KAKAAKO, OAHU (HawaiiNewsNow) - One in five people in Hawaii qualify for public housing -- but only one in 20 get in. In other words, there's too much demand for affordable rentals and not enough supply.
Gov. David Ige says government has a responsibility to ensure there are more affordable housing options, which is why he's introduced a legislative package that would leverage state resources in partnership with private developers.
"Over the last decade, if you go back, very little housing has been produced and so I think it's that pent up demand which the Legislature and the executive now sees that we want to take action on," Ige said.
Housing is considered "affordable" if you pay 30 percent or less of your take-home income on it. Here in Hawaii, many are paying 50 percent or more.
"Oh, it's overwhelming," said Stanford Carr, president of Stanford Carr Development, which built Kakaako's Halekauwila Place, an affordable property.
"We need to build thousands and thousands more of these units," he said.
Carr said all of his tenants are "residents who represent 80 percent of the workforce. They're government employees, school teachers, firemen, small business owners, folks in visitor-related industries. We have studios, one, two, and three bedroom units all targeted to households at 60 percent of AMI (area median income). That translates into a single person making less than $41,000 a year and translates into rents starting at $500 a month," Carr said.
The governor's plan would add more money to the state's Rental Housing Revolving Fund by eliminating the current cap of $38 million or 50 percent of conveyance tax revenues.
It would also finance the Dwelling Unit Revolving Fund -- money that would allow for infrastructure improvements to highways and sewage, a major obstacle for affordable housing projects if developers have to take on those costs. Another initiative identifies state land that can be provided for rental development.
"Our proposal is committed to generating 10,000 units over the next few years," Ige said. "I know that that's far short of the total demand -- but clearly, when you look at the past decade where very little was done, it really makes the first step to getting and creating more housing for our residents."

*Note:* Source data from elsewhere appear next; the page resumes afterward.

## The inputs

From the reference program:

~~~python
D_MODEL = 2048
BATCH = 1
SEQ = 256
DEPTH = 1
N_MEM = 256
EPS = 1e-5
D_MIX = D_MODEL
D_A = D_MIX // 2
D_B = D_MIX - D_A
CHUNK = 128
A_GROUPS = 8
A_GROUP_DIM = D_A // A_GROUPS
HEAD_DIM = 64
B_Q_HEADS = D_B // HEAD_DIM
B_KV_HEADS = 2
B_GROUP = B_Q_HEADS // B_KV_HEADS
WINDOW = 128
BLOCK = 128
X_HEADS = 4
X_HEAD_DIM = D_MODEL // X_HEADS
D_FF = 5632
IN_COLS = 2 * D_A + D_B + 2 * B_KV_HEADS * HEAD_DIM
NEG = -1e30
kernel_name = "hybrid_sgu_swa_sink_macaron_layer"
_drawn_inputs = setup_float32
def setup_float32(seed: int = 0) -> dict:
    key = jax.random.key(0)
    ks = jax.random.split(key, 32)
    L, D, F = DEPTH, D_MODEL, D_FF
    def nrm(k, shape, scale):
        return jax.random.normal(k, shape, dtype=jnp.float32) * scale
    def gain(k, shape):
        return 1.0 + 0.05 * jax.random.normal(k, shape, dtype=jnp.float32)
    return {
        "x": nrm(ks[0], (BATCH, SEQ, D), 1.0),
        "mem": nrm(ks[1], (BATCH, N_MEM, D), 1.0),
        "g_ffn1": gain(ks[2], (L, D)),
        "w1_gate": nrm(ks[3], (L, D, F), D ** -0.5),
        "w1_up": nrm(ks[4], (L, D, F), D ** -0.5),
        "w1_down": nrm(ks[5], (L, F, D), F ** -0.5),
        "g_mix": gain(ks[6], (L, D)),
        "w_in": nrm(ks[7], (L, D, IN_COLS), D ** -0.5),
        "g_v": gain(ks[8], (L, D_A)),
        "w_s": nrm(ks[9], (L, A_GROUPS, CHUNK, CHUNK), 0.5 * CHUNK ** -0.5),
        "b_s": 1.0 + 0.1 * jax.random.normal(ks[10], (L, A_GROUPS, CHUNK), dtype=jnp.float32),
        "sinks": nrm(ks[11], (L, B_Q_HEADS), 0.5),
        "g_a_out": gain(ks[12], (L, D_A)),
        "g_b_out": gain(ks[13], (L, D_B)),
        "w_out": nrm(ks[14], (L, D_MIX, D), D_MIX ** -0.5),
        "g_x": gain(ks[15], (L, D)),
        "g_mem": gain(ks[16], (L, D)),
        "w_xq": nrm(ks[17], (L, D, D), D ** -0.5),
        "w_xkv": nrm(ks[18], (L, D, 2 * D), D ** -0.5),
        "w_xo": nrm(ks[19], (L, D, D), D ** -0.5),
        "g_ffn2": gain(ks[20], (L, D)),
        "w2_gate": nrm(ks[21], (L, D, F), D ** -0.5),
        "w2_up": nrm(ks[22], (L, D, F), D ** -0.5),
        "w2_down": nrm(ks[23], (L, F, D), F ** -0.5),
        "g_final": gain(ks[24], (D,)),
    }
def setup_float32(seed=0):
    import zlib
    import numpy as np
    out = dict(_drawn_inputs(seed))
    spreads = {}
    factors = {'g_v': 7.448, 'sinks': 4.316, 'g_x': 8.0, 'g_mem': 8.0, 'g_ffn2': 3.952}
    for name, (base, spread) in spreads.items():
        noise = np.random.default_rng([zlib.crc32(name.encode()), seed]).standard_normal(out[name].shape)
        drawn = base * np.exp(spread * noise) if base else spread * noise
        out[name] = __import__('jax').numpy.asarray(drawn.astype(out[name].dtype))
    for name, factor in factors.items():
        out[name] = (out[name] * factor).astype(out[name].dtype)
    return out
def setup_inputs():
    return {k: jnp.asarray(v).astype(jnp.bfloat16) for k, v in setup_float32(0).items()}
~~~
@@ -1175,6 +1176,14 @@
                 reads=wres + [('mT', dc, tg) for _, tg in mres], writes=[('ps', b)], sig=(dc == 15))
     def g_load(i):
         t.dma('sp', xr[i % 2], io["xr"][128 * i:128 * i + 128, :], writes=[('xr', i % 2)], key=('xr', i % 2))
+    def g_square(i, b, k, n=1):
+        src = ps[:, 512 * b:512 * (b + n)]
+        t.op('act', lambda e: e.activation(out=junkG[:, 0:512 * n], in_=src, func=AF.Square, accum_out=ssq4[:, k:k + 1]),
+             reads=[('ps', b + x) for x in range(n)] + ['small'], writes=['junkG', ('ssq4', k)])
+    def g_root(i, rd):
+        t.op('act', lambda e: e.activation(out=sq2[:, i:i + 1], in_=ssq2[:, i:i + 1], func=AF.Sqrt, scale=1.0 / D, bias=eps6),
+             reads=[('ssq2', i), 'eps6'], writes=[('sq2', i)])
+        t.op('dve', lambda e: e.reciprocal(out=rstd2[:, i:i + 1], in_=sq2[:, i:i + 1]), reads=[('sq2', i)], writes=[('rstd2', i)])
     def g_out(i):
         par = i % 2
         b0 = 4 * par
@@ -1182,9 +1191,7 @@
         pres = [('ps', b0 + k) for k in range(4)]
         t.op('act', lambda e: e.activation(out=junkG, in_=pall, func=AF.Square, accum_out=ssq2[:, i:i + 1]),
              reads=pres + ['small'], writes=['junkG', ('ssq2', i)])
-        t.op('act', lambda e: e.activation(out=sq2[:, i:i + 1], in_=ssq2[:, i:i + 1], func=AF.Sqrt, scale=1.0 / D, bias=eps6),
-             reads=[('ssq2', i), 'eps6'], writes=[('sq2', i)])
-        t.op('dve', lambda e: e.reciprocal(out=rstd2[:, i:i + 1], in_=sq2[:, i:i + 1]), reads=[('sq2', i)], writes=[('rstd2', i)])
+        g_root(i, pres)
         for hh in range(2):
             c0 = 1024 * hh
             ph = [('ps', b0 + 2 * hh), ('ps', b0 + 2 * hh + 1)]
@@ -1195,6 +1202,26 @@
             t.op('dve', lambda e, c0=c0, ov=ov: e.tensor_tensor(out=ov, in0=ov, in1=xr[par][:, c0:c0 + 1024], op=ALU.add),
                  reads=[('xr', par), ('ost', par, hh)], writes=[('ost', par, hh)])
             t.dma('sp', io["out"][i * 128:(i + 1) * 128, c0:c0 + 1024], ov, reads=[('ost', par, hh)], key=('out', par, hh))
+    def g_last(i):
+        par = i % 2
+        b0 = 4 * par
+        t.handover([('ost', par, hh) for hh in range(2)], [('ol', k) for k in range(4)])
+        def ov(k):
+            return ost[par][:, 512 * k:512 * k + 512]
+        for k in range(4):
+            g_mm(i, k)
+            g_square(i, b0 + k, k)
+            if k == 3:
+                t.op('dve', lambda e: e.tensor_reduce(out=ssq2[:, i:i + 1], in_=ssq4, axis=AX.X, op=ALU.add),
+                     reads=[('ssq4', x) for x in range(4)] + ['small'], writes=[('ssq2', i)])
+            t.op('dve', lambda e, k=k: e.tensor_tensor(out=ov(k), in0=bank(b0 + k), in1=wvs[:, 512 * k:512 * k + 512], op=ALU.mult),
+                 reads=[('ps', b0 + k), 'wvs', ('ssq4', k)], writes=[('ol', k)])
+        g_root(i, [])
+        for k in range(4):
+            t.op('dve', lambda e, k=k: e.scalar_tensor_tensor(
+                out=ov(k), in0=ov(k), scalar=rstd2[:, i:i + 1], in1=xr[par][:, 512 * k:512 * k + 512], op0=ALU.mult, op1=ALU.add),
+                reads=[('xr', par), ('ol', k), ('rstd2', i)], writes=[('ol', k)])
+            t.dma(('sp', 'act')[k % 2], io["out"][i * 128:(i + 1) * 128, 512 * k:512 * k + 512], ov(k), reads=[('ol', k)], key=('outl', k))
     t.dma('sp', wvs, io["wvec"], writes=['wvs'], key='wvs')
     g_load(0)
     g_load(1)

Analysts say Hawaii needs 66,000 units over the next few years.
And experts say this type of public-private partnership is exactly what is needed to make that happen.
"The development side has the entrepreneurial spirit and the urgency," said Ricky Cassiday, a real estate analyst. "The public side has some great resources -- they have land, they can borrow, and they can channel their efforts to solve real problems like infrastructure and they can do it in a collaborative way."
The governor's legislative proposal came out of a meeting with housing experts aimed at discussing the roadblocks that have prevented affordable rentals from being built over the past decade and what role the state could play in removing some of those hurdles.
"We were working with them to look at the different tools that we have with state government," Ige said, "and how we can make them work together better to get more affordable housing."